Observability
OTel: build a vendor-neutral pipeline
Reading about the four pieces is not the same as wiring them together under load. Stand up a small multi-service app, instrument it with OTel, route it through an agent-to-gateway Collector pipeline with tail sampling, and prove — with evidence — that you can swap backends without touching application code.
Turn the unit’s mental model into a working pipeline: emit OTLP at the edge, enrich and curate in the Collector, sample head + tail, defend Semantic Conventions, and demonstrate vendor-neutrality and Collector self-monitoring with measurements, not claims.
Instrument a 2-3 service app with OTel, route telemetry through an agent-to-gateway Collector pipeline that does tail sampling and PII redaction, then prove vendor-neutrality (swap the backend by config only) and Collector self-monitoring (a Collector failure is itself observable).
- A continuous end-to-end trace from the entry service through the downstream service and database appears in the backend, with the manual business span and its typed attributes visible and an error trace showing recordException + ERROR status.
- A diff (or two screenshots) showing the backend swap was a Collector-YAML-only change — application code and Resource config are byte-identical before and after.
- Evidence that tail sampling kept 100% of error and slow traces and only ~1% of baseline traffic — a count or query against the backend, not an assertion.
- Collector self-metrics captured under load, plus a demonstrated failure drill: kill a gateway replica and show traffic survives via the other replicas, and that a total-gateway outage fires an alert from the meta-monitoring rather than going unnoticed.
- Add a Semantic Convention governance check: a tiny linter or Collector transform rule that flags or rewrites a non-standard attribute name (http_route -> http.route) and prove it catches a deliberately-misnamed service.
- Add a persistent queue (file_storage) on the gateway exporter and demonstrate it absorbs a simulated 5-minute backend outage with zero span loss after recovery.
- Reproduce and fix a cardinality leak: enable url.full on the HTTP client instrumentation, show the metric series count exploding, then switch to http.route or strip query strings via an attributes processor and show series count bounded.
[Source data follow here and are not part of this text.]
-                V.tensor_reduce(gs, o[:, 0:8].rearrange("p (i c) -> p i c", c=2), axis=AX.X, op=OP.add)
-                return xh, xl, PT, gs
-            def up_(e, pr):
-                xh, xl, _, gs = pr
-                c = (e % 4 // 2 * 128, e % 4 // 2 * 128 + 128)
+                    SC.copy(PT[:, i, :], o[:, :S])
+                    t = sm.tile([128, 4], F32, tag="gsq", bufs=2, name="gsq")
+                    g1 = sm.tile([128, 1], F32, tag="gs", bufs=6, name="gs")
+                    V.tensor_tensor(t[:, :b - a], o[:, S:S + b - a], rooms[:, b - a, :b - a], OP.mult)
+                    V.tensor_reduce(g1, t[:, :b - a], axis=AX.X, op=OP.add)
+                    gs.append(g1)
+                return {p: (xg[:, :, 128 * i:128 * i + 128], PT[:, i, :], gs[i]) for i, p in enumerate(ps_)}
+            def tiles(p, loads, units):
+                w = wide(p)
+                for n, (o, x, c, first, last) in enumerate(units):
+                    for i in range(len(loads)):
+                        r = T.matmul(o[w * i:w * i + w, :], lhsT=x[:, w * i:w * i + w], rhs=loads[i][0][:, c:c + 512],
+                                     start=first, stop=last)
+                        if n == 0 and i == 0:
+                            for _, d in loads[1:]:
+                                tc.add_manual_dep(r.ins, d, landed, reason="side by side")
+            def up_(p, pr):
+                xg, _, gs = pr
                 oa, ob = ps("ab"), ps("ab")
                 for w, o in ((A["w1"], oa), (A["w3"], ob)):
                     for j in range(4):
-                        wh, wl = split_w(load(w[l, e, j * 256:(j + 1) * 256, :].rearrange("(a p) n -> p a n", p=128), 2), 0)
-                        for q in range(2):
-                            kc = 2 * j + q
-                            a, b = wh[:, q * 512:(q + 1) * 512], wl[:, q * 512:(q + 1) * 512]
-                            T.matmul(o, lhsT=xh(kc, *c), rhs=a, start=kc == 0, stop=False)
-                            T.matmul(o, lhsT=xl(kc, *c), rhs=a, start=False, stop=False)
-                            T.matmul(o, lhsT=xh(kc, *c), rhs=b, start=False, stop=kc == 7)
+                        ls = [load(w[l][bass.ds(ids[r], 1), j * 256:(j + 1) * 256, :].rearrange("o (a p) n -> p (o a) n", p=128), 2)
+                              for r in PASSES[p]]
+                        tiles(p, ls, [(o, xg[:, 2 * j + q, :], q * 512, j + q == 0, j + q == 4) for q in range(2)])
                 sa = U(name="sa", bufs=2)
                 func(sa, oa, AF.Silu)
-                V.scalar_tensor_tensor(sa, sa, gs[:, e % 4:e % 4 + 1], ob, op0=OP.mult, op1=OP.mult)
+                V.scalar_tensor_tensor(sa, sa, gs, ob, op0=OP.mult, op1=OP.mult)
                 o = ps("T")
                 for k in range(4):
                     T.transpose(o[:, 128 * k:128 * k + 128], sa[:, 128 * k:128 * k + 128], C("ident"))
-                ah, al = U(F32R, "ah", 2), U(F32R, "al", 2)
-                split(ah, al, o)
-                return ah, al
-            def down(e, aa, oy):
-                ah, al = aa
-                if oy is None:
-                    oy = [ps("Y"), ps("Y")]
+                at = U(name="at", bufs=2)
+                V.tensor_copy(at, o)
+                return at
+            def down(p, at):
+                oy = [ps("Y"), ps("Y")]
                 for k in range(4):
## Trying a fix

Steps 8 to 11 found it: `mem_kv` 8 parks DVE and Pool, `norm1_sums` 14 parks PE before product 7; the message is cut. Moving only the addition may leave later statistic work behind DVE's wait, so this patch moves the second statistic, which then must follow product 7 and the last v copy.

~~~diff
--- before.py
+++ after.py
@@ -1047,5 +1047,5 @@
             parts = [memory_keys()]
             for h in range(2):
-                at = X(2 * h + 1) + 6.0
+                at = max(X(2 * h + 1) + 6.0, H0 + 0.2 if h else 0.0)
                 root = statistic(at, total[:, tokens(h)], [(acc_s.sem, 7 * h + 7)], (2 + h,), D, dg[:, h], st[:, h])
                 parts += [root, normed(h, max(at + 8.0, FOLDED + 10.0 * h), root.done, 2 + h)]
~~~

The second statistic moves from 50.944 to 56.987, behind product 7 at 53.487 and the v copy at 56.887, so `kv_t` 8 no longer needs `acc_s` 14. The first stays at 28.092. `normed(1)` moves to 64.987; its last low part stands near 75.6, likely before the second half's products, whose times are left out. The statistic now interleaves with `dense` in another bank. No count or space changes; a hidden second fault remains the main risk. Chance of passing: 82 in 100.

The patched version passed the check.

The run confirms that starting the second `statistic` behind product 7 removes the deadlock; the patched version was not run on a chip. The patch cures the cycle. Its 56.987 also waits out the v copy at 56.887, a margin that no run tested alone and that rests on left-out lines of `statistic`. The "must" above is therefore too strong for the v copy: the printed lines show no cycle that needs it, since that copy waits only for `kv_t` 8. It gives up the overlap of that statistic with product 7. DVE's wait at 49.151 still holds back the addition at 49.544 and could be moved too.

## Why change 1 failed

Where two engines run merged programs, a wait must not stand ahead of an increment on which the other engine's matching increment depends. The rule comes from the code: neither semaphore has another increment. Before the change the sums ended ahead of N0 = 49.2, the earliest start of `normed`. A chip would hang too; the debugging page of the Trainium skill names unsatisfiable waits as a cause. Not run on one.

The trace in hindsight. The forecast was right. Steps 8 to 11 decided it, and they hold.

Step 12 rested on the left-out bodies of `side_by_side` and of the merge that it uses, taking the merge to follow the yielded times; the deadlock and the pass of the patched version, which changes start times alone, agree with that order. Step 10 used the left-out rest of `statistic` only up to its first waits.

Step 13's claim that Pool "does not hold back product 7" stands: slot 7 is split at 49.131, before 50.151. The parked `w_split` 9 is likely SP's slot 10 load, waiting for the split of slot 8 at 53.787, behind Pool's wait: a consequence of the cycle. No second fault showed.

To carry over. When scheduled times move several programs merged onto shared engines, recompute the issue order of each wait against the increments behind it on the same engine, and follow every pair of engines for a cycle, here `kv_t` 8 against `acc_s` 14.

- Add browser or serverless coverage: instrument a frontend with the OTel web SDK emitting OTLP/HTTP to the gateway (CORS-enabled) and show the browser span stitched into the server trace via traceparent.
This is the loop you will run building real observability: emit OTLP at the edge with correct Semantic Conventions and well-formed manual spans, enrich and curate in an agent-to-gateway Collector with memory_limiter-first ordering and tail sampling on full traces, prove portability by swapping the backend in YAML alone, and make the Collector itself observable so its failure cannot hide. Doing it once on a toy fleet makes the production version — where the Collector is critical-path infrastructure — muscle memory.